• EXERCISE DESCRIPTION
Among the lines below, restate word for word only those from the line with "read by ACT." through the line with "The version passed the check.", with both end lines kept.

• AVAILABLE DATA
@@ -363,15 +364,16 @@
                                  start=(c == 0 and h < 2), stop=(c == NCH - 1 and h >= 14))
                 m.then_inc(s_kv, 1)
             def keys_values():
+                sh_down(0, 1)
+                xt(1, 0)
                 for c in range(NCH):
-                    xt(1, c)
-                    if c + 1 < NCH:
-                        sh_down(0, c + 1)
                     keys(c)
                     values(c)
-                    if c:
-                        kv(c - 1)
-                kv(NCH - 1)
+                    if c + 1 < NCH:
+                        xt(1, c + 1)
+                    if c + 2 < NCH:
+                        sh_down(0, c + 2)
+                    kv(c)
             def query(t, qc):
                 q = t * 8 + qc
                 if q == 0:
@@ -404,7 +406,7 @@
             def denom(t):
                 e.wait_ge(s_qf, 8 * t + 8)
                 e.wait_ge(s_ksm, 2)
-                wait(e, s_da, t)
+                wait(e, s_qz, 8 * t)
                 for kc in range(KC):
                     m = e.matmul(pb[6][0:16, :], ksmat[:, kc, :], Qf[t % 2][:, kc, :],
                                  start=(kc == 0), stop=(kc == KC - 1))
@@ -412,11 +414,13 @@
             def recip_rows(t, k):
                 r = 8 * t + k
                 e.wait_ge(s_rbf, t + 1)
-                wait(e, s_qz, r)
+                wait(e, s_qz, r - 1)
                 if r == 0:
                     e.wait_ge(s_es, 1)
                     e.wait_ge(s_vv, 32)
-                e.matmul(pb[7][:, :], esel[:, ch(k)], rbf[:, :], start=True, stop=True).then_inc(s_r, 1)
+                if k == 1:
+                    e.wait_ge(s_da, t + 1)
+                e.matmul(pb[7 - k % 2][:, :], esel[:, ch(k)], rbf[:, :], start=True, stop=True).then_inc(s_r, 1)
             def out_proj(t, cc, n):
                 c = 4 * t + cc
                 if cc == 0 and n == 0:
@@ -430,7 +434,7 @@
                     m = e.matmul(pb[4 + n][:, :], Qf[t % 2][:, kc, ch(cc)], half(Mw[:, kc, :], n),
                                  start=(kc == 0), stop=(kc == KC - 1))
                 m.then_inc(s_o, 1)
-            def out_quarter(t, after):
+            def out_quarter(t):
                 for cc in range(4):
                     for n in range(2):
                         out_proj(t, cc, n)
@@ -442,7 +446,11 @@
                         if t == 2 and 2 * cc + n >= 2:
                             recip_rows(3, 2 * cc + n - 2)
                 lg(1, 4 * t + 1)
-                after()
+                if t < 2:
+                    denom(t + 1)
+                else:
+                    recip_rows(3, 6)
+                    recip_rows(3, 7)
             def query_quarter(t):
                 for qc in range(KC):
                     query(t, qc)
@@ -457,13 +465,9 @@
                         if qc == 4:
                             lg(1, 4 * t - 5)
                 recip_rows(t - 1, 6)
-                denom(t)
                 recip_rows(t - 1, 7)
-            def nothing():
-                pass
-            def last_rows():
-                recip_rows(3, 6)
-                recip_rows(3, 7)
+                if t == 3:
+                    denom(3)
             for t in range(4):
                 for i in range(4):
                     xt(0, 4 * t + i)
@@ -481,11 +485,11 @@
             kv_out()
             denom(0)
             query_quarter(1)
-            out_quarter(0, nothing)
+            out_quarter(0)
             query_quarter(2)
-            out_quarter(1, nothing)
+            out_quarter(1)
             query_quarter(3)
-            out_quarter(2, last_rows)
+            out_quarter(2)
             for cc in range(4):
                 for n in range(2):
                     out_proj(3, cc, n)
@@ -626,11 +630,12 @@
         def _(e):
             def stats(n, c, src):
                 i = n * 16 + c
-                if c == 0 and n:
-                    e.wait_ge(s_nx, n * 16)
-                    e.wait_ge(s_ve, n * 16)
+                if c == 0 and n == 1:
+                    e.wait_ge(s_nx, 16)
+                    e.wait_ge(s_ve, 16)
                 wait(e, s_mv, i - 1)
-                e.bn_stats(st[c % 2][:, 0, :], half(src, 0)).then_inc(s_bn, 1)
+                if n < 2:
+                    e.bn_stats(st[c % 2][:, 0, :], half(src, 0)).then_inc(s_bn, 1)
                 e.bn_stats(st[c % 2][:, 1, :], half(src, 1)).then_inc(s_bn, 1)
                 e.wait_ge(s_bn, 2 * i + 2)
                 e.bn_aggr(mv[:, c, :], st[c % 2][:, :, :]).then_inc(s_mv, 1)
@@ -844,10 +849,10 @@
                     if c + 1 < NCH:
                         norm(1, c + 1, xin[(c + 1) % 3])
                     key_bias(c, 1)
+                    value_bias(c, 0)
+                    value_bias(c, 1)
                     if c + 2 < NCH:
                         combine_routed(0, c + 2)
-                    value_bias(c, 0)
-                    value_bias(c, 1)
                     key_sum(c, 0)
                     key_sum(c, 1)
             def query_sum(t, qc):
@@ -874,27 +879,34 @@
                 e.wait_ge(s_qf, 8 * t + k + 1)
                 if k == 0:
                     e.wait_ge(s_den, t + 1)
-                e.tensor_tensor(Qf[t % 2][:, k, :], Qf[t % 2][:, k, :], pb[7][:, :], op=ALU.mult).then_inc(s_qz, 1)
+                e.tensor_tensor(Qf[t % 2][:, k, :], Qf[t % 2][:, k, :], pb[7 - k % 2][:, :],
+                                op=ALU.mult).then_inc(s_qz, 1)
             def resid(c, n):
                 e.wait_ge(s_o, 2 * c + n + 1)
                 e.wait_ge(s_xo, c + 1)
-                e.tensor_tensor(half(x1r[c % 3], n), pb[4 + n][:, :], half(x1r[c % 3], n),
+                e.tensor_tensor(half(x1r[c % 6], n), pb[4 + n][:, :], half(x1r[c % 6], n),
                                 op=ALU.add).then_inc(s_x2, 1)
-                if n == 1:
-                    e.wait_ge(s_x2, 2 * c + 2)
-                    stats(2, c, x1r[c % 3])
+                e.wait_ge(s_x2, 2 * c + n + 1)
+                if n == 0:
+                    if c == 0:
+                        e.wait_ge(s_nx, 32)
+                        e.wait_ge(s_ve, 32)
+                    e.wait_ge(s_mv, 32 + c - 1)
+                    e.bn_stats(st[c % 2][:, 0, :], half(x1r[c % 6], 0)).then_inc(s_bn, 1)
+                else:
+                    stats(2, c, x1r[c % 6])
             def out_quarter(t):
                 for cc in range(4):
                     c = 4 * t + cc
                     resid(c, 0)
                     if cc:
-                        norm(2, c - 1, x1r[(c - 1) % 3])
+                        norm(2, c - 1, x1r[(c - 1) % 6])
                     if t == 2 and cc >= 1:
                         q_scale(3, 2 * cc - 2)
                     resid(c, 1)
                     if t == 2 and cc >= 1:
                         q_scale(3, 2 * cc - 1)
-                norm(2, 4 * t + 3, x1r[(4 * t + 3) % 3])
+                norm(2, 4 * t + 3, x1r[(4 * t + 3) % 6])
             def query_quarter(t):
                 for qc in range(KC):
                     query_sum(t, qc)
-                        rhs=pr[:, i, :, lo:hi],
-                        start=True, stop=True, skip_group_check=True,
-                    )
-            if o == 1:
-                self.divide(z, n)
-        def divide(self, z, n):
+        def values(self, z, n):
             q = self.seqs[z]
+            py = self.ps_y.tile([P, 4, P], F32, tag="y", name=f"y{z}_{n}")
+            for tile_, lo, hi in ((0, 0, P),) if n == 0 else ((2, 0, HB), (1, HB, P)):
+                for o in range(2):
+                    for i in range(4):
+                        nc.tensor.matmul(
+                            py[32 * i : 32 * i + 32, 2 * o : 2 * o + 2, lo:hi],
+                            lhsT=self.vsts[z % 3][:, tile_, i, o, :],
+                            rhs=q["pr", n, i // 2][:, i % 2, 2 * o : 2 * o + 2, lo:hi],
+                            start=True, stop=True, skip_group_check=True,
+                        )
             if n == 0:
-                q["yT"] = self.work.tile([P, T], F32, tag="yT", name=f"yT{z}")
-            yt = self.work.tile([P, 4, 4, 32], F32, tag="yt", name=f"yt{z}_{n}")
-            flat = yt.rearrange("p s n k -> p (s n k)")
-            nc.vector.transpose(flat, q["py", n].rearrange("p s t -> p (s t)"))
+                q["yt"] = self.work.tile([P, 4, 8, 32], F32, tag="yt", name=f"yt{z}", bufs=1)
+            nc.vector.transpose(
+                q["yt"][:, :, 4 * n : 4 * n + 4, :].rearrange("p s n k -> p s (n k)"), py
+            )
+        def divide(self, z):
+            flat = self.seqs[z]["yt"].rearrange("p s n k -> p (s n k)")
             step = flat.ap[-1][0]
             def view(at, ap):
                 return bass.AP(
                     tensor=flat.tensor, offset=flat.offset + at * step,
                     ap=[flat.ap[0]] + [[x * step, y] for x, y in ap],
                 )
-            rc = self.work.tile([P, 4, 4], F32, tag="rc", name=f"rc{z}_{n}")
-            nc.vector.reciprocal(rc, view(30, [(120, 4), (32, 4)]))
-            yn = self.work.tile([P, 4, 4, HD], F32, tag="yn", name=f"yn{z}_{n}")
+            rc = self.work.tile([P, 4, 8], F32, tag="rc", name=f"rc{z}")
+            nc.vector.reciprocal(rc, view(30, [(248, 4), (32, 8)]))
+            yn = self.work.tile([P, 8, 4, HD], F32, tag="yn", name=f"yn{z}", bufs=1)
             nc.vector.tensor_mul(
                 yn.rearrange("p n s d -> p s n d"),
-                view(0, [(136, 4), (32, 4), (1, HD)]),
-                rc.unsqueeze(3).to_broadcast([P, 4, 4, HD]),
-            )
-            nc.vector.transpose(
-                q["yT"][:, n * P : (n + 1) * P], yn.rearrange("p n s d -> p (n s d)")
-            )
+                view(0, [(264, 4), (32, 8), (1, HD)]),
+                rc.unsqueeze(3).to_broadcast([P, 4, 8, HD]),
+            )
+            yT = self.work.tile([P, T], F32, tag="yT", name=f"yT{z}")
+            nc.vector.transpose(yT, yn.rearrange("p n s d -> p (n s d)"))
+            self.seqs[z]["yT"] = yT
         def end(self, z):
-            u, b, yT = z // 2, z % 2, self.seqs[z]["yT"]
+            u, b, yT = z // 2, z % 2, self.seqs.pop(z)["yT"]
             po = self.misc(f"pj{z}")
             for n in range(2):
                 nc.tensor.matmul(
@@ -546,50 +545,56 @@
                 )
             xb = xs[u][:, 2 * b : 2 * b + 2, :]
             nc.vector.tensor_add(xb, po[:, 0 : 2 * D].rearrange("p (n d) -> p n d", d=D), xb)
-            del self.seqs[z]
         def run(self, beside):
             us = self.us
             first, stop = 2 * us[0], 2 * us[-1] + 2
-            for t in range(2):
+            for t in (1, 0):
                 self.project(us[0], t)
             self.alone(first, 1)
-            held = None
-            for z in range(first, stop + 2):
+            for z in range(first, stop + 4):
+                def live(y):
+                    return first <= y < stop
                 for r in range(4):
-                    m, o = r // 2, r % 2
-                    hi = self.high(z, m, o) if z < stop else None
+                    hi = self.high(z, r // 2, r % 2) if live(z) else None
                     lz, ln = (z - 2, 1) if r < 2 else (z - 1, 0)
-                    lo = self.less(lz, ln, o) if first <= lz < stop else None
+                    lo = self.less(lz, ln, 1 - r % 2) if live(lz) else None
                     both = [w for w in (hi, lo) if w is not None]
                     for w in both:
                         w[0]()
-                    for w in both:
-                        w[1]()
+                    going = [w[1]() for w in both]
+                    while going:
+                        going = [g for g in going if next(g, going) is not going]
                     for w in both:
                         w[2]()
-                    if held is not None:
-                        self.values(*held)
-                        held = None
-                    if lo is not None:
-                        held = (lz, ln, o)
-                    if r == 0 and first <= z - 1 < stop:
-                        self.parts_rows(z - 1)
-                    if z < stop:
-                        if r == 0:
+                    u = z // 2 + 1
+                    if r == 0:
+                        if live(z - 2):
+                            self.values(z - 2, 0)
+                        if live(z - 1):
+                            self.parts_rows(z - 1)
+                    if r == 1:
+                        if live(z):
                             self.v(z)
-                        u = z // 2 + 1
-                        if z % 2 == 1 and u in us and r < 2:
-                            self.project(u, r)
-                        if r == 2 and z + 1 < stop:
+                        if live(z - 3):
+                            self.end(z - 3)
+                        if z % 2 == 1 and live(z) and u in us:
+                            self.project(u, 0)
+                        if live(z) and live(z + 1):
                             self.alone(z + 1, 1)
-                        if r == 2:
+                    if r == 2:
==
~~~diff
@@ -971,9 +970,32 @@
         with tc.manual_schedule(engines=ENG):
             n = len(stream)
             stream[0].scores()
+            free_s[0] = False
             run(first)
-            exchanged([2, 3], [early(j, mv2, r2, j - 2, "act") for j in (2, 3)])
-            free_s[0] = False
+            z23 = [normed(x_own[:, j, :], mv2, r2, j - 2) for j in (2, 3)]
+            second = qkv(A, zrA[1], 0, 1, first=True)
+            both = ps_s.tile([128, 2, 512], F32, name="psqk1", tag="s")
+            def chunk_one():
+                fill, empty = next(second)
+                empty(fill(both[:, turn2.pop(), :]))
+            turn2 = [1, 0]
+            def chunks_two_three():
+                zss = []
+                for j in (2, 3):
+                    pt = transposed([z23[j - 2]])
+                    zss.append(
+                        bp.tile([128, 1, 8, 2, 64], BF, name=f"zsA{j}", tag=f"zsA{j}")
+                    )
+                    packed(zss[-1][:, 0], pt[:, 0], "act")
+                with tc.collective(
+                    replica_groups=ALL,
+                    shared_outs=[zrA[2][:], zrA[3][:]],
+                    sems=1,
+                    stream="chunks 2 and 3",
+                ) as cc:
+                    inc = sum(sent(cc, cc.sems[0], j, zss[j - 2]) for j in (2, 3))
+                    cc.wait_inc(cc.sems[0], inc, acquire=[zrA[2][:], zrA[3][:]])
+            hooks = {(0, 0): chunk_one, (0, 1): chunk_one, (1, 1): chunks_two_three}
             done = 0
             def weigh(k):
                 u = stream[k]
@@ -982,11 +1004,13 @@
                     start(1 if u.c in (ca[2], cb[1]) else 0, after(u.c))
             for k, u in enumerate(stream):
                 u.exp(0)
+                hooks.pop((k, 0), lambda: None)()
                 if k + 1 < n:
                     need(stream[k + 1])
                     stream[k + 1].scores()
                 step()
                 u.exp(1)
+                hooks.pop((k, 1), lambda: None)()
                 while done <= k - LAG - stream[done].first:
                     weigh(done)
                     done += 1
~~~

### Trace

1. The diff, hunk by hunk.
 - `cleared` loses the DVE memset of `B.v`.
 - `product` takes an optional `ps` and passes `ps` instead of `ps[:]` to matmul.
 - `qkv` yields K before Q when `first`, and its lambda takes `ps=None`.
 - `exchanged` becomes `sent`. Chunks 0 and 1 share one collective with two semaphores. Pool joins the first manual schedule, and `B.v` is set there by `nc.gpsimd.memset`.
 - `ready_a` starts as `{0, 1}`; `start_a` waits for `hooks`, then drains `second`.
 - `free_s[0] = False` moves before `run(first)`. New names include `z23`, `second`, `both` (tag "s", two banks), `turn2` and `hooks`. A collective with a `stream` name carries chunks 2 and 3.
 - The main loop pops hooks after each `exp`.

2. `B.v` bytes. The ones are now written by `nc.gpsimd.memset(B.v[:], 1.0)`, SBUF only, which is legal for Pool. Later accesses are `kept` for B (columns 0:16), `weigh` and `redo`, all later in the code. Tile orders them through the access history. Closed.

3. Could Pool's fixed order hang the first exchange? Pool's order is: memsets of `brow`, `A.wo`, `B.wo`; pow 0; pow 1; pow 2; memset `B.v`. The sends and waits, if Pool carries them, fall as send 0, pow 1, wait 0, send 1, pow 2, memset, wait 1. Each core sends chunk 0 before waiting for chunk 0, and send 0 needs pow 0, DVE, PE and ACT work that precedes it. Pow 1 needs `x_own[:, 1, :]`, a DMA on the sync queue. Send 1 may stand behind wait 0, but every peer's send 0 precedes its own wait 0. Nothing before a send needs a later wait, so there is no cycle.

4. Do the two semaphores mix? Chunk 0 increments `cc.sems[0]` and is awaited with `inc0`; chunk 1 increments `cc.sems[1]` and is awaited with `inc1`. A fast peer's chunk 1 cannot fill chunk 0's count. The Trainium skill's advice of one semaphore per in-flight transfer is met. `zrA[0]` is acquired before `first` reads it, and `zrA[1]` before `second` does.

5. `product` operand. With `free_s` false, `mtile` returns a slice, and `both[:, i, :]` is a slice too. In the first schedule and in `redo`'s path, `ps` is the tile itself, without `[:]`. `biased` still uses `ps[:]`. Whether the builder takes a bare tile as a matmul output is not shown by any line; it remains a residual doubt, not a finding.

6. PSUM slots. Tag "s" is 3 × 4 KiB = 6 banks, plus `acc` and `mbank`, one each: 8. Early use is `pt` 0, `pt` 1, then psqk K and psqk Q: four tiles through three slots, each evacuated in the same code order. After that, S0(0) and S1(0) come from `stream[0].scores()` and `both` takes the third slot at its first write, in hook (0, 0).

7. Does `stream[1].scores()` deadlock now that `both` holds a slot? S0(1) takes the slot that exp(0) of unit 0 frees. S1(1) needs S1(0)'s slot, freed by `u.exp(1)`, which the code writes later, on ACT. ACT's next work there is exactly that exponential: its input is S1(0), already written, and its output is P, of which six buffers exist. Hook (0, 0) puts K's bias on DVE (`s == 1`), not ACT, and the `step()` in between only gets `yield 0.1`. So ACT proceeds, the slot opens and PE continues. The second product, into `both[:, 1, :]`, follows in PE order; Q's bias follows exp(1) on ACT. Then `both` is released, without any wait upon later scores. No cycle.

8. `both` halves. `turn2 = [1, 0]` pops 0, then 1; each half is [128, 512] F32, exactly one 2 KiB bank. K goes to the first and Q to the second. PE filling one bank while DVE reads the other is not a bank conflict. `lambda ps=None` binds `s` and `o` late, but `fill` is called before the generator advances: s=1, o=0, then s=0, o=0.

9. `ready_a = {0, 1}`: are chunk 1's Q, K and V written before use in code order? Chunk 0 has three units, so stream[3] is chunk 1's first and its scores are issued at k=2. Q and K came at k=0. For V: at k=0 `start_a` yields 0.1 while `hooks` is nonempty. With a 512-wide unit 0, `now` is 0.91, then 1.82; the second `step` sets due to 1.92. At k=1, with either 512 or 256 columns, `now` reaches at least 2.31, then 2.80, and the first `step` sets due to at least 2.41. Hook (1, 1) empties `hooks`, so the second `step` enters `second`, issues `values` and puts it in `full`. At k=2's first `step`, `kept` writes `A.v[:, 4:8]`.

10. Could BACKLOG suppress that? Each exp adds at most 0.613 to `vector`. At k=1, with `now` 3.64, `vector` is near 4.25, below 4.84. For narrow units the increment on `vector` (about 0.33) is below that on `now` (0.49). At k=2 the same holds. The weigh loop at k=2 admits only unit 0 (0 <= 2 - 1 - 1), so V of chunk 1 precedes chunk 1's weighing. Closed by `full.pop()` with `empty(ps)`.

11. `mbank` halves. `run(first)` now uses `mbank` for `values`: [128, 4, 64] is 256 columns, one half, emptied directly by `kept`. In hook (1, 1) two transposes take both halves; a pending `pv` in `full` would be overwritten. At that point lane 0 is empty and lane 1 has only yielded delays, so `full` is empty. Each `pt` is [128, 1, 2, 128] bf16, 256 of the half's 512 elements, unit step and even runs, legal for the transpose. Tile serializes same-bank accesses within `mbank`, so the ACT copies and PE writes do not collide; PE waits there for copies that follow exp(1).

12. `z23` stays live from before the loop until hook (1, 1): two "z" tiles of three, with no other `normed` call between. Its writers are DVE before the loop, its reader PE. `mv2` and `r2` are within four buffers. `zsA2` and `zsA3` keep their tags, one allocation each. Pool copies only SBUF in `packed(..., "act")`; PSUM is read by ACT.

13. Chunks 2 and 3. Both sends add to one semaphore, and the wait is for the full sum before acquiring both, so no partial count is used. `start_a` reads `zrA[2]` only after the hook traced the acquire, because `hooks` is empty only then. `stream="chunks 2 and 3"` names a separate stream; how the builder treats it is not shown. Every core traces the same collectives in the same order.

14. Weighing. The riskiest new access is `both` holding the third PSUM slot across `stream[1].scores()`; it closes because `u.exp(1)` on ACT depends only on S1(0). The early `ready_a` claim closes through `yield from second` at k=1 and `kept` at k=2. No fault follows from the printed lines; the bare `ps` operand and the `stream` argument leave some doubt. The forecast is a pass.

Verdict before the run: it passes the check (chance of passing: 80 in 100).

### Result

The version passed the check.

• TASK SOLUTION
12. `z23` stays live from before the loop until hook (1, 1): two "z" tiles of three, with no other `normed` call between. Its writers are DVE before the loop, its reader PE. `mv2` and `r2` are within four buffers. `zsA2` and `zsA3` keep their tags, one allocation each. Pool copies only SBUF in `packed(..., "act")`; PSUM is read by ACT.

13. Chunks 2 and 3. Both sends add to one semaphore, and the wait is for the full sum before acquiring both, so no partial count is used. `start_a` reads `zrA[2]` only after the hook traced the acquire, because `hooks` is empty only then. `stream="chunks 2 and 3"` names a separate stream; how the builder treats it is not shown. Every core traces the same collectives in the same order.

14. Weighing. The riskiest new access is `both` holding the third PSUM slot across `stream[1].scores()`; it closes because `u.exp(1)` on ACT depends only on S1(0). The early `ready_a` claim closes through `yield from second` at k=1 and `kept` at k=2. No fault follows from the printed lines; the bare `ps` operand and the `stream` argument leave some doubt. The forecast is a pass.

Verdict before the run: it passes the check (chance of passing: 80 in 100).

### Result

The version passed the check.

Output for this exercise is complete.